Мама поддержала Наташу:
— С сытым брюхом действительно веселее.
Они так аппетитно принялись за еду, что Наташа мысленно воссылала благодарности Фене. Катя с набитым ртом несвязно расспрашивала её о нечаевской жизни, перебивала себя, перескакивая с предмета на предмет.
— Где вы там размещались? В избах? А мылись где? В бане? Что-о? И в печке парились? С Феней? Вот здорово! А с колхозными ребятами дружили? Как! И верхом научилась ездить? Врёшь, Наташа. Не верю! А река называлась Бабухой? Ах, прелесть какая! И в лес за грибами ходили? А лес далеко?
Наташа едва успевала отвечать. Оттого, что Катя с таким нетерпеливым любопытством расспрашивала, жизнь в Нечаевке стала представляться Наташе полной приключений и необыкновенных событий. Хотелось поразить чем-нибудь маму и Катю.
— Лес далече, — рассказывала она, держа в растопыренных пальцах блюдце и вкусно прихлёбывая чай.— Там, в лесу, барсуков полно. Рылы барсучьи клыкастые, честное пионерское, сама видела! Серых волков полно. А мы не боялись. Уйдём на целый день малину собирать по оврагам. А в оврагах змеи. Был один случай в старые времена: отбилась овца от стада, пастушонок пошёл искать. Ходит, ходит по лесу до вечера и вдруг запнулся о сук. А сук как разогнётся, как хлестнёт по плечам пастушонка! Пастушонок не опомнился, а змея обвила его с ног до шеи, голова змеиная с жалом качается у самого лица и шипит. И удавила пастушонка.
— В старые времена такое случалось? — обеспокоенно спросила мама.

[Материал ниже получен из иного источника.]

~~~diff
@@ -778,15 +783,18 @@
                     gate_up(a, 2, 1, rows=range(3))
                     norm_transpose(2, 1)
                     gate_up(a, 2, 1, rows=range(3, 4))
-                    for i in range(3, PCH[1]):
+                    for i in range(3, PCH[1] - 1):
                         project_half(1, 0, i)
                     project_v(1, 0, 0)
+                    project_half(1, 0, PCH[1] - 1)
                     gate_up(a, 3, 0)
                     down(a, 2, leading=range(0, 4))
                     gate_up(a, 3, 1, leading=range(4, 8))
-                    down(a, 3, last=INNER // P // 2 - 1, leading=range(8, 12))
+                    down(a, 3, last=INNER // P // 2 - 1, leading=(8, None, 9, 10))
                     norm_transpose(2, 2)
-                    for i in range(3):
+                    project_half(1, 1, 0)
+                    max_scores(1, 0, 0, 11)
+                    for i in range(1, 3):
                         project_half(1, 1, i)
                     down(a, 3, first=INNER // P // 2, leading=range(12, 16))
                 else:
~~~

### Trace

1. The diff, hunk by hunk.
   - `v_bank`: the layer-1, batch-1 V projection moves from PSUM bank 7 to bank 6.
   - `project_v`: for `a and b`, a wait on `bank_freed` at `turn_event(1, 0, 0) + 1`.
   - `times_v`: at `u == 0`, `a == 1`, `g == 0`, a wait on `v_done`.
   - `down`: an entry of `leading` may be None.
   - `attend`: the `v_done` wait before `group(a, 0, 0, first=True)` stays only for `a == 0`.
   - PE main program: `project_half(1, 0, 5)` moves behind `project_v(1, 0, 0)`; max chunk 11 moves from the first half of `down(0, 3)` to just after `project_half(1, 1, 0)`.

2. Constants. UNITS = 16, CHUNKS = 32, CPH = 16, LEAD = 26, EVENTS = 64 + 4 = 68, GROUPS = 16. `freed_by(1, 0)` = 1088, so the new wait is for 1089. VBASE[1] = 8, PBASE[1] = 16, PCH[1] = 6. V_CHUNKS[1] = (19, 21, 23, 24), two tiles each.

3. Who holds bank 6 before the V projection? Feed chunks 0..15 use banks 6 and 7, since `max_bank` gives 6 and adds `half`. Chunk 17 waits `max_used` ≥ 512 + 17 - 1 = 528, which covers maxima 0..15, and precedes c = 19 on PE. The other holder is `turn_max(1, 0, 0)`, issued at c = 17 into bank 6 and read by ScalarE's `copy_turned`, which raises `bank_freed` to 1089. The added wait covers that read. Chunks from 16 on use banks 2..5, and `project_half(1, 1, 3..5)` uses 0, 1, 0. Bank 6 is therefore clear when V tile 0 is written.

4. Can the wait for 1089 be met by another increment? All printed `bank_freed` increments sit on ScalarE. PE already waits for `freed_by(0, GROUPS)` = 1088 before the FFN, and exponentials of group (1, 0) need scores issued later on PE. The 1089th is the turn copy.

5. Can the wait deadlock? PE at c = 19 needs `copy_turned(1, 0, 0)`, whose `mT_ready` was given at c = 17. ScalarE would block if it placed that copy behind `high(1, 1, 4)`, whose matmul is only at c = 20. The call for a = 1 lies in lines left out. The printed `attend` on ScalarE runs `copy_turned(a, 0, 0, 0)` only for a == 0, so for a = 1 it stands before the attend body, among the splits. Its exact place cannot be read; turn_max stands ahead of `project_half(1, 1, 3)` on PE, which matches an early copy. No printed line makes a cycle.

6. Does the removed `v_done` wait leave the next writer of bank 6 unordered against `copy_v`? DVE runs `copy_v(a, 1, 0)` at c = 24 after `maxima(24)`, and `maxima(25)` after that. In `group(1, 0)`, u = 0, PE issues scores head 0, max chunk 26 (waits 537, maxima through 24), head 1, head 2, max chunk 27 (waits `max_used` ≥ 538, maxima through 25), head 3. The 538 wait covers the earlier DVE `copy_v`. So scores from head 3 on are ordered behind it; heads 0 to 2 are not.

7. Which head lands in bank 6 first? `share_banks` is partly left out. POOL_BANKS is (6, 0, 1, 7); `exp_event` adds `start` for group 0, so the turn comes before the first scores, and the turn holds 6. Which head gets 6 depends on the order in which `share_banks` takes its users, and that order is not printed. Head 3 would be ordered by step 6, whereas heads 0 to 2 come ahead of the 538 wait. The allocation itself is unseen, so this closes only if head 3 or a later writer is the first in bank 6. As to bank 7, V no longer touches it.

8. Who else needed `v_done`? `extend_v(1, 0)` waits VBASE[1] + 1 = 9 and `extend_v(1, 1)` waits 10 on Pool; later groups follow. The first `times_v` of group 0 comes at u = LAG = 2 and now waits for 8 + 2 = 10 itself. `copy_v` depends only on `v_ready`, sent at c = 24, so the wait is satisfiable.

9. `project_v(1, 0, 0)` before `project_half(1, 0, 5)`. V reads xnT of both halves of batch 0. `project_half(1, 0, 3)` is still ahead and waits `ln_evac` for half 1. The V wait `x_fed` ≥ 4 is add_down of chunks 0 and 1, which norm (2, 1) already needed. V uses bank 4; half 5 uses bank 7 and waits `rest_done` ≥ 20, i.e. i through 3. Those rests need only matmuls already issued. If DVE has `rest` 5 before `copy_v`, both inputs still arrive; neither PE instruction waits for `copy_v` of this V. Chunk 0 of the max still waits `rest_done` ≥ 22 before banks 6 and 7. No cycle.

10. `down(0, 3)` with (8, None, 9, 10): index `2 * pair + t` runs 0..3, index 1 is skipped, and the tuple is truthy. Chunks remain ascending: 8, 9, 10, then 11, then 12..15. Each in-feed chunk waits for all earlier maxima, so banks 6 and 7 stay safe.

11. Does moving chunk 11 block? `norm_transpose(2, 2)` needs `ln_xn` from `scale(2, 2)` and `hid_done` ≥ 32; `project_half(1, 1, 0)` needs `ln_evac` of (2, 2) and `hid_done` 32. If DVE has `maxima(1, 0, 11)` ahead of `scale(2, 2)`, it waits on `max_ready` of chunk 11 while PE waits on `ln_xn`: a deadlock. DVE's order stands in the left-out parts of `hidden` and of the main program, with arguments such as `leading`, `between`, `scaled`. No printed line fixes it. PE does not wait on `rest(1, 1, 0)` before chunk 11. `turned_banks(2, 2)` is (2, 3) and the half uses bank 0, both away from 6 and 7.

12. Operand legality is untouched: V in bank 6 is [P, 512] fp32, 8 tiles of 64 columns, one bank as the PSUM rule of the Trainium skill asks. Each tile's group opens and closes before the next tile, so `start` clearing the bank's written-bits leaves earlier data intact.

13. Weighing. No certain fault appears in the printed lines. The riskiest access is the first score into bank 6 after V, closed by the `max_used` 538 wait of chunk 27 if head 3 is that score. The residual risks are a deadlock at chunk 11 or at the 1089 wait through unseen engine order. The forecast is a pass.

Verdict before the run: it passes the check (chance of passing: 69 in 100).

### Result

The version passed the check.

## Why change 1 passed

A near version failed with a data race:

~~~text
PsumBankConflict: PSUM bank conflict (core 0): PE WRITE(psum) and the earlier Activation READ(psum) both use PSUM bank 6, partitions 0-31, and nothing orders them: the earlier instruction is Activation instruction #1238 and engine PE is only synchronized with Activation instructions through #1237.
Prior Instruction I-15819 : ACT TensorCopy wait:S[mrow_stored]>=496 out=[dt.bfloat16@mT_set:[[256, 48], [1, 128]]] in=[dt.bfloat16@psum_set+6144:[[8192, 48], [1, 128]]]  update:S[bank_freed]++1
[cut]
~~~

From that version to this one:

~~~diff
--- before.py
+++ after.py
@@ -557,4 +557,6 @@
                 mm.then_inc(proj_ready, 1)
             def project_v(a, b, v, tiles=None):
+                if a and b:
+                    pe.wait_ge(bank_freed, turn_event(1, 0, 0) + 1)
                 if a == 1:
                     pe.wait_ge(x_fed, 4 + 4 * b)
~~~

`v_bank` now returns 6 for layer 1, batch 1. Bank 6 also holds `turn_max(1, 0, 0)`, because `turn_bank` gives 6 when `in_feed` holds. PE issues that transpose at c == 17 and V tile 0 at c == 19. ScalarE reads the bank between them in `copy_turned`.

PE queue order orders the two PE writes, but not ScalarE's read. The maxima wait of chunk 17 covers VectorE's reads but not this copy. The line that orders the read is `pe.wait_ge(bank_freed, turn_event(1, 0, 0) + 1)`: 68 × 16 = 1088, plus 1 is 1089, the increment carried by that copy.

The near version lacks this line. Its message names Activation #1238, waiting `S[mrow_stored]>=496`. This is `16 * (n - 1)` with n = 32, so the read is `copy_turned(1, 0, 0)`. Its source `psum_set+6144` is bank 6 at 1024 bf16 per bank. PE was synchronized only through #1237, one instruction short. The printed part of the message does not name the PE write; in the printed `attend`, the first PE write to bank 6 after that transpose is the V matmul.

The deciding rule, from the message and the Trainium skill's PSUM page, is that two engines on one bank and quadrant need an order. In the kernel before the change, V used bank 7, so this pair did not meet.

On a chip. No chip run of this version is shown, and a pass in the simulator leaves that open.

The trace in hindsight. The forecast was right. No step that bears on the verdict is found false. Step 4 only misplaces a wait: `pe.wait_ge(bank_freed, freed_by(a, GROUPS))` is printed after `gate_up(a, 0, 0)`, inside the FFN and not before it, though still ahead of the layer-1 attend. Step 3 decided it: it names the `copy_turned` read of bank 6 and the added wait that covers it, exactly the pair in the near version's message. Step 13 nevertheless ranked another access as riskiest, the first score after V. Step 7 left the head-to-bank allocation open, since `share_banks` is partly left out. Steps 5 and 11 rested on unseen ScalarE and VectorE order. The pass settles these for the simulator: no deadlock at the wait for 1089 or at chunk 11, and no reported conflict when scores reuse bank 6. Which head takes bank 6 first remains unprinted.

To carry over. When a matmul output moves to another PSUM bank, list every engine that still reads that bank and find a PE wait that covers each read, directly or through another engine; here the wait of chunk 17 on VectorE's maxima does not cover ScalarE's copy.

— И теперь бывает. Да мы не боялись. Мы от змей заговор знали.
— Это что такое?
— Змея, всем змеям большая, спрячь своё жало! А если не спрячешь жало, нашлю на тебя грозную тучу: громом побьёт, молнией пожжёт. Никуда от моей грозной тучи не укроешься — ни под землёю, ни под межою, ни в дремучих лесах, ни в оврагах, ни в ямах, ни в дуплистых дубах, ни в норах…
Наташа говорила низким голосом, отрубая слова, тёмные и продолговатые, как сливы, глаза её мрачно светились.
— Наталка! — всплеснула Катя руками. — Чего только не привезла из Нечаевки!
Мама отодвинула в сторону недопитую чашку чаю и серьёзно спросила:
— Ну хорошо, заговорам научилась. А ещё чему?
— Ещё снопы вязать умею. Лён теребить. Овец с Фениной матерью на скотном дворе стригли.
— Показывай ладони, — приказала Катя.